Jesús tuvo contacto con muchas personas. Un día fue invitado a casa de un fariseo (un israelita religioso). Jesús sabía que había sido invitado por costumbre, y quizás por hipocresía. Este fariseo, ¿quería encontrar algún error en las enseñanzas de su invitado?
Cuando se sentaron a la mesa, una mujer de la ciudad, conocida por su vida inmoral, trajo un perfume y, llorando, regó los pies de Jesús con sus lágrimas, los besó y los ungió con el perfume. El fariseo pensó: Si este hombre “fuera profeta, conocería quién y qué clase de mujer es la que le toca”.
Jesús conoce los corazones. Aceptó en silencio el arrepentimiento sincero de esa mujer, pero no pudo callar ante la pretensión y falta de consideración del fariseo. Sin embargo, con delicadeza, lo interpeló llamándolo por su nombre:
–“Simón, una cosa tengo que decirte”.
–“Di, Maestro”, respondió Simón, atento a la respuesta.
Entonces, delante de todos, Jesús reveló su tristeza por la negligencia de su anfitrión, resaltó la atención de esta mujer y manifestó su gozo de perdonar a una pecadora arrepentida.
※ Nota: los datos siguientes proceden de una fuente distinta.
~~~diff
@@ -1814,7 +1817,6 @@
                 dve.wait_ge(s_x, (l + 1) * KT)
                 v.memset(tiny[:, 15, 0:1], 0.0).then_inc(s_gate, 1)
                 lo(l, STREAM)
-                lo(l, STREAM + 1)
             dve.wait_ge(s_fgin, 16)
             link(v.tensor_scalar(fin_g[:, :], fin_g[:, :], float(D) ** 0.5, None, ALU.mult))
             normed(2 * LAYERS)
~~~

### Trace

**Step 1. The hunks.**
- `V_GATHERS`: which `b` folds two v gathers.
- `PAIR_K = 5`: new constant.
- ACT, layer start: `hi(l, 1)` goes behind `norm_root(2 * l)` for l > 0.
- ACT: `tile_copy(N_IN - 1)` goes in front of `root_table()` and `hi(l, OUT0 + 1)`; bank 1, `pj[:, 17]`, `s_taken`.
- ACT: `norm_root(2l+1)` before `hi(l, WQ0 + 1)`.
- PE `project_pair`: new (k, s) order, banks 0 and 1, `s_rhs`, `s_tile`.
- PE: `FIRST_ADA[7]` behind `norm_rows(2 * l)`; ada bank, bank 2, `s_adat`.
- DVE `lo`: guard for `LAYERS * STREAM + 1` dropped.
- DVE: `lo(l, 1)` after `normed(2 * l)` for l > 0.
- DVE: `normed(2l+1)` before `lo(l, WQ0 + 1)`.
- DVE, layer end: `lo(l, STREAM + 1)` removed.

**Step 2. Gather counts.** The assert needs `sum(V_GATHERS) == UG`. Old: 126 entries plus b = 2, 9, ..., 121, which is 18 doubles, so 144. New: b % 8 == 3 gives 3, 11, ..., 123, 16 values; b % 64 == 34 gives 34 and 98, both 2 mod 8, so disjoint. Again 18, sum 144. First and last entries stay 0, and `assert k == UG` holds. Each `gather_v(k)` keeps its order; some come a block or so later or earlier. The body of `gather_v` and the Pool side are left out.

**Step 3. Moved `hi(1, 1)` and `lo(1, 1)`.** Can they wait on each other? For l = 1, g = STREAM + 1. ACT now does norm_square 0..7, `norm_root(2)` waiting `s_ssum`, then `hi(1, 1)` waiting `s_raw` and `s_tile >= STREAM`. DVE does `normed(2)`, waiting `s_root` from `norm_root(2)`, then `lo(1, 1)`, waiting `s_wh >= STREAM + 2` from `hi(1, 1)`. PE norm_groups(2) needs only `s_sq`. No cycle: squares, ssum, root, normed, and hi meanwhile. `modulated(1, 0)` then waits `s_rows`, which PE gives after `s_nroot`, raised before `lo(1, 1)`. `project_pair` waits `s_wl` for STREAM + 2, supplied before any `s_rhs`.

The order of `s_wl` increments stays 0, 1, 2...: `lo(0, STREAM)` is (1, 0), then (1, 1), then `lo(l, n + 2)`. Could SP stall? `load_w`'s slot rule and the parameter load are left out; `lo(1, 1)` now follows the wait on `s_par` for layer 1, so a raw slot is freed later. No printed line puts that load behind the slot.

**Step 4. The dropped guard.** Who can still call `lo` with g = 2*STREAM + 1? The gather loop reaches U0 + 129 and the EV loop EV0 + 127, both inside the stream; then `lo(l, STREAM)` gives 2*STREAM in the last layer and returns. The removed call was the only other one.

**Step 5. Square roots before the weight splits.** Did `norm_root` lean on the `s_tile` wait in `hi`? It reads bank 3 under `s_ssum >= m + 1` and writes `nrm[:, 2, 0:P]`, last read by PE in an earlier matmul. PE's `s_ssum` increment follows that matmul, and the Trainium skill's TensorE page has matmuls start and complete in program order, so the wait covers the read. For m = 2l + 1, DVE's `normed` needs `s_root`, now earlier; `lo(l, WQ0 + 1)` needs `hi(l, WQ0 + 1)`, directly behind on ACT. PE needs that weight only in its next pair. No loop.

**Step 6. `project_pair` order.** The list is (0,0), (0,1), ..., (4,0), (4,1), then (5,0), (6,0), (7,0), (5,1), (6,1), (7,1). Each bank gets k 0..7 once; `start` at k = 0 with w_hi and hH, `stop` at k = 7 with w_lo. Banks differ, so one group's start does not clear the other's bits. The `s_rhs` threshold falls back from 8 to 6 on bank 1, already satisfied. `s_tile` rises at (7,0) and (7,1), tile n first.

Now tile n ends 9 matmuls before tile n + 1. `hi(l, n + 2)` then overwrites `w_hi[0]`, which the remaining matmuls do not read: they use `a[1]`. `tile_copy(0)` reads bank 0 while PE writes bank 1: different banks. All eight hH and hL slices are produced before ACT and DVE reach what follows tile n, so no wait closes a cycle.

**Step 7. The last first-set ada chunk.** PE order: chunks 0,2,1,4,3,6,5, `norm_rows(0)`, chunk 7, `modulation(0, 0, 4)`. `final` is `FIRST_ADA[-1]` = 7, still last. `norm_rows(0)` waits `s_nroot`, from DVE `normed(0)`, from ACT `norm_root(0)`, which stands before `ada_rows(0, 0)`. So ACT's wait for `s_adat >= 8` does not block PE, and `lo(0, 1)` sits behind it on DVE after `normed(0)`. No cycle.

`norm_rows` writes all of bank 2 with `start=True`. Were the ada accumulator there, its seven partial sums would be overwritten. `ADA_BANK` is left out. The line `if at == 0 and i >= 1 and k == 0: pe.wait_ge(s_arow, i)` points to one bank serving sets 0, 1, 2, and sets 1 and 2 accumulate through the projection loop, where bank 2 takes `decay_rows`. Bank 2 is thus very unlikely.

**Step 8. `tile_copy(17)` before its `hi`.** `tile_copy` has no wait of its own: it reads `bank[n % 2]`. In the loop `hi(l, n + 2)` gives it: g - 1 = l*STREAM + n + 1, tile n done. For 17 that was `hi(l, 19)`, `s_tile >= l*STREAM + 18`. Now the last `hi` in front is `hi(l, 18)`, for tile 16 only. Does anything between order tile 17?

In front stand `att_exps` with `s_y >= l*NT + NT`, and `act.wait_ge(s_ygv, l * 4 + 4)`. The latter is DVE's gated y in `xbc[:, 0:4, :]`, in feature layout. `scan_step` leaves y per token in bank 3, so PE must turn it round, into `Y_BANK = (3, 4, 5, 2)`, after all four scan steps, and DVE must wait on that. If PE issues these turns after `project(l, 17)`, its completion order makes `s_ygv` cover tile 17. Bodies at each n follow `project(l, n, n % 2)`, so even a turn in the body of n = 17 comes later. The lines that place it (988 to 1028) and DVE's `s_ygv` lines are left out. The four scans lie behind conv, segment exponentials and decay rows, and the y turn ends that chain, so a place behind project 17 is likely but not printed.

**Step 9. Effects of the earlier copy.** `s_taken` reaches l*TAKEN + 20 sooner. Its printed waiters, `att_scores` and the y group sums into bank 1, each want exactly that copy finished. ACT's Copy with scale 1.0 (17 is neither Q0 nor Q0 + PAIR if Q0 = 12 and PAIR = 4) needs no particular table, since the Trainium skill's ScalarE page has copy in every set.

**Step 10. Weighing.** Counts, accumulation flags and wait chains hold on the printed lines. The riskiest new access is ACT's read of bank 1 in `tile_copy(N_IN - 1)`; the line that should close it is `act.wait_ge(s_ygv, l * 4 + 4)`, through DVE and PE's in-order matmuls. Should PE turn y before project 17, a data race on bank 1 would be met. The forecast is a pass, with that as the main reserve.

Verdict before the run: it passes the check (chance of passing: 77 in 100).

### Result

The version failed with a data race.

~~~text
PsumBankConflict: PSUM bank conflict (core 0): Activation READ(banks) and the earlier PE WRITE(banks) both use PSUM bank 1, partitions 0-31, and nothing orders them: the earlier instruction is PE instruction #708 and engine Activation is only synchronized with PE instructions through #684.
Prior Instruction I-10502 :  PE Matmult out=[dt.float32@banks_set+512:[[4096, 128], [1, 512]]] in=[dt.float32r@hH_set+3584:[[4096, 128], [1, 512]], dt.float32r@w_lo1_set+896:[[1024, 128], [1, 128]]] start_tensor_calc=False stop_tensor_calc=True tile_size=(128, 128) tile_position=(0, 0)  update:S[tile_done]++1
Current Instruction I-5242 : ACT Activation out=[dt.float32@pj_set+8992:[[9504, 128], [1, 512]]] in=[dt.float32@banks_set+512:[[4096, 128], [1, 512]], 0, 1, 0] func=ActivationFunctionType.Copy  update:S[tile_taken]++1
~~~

Jesús conoce a cada uno por su nombre. Discierne todos nuestros pensamientos, nos ama y desea nuestra verdadera felicidad. Con dulzura se dirige a usted y a mí: “Una cosa tengo que decirte”. Lo hace cuando oramos, cuando leemos la Biblia –si dejamos que nos hable–, y tal vez a través de un amigo cristiano… Estemos dispuestos a escucharlo, y respondámosle: “Di, Maestro”.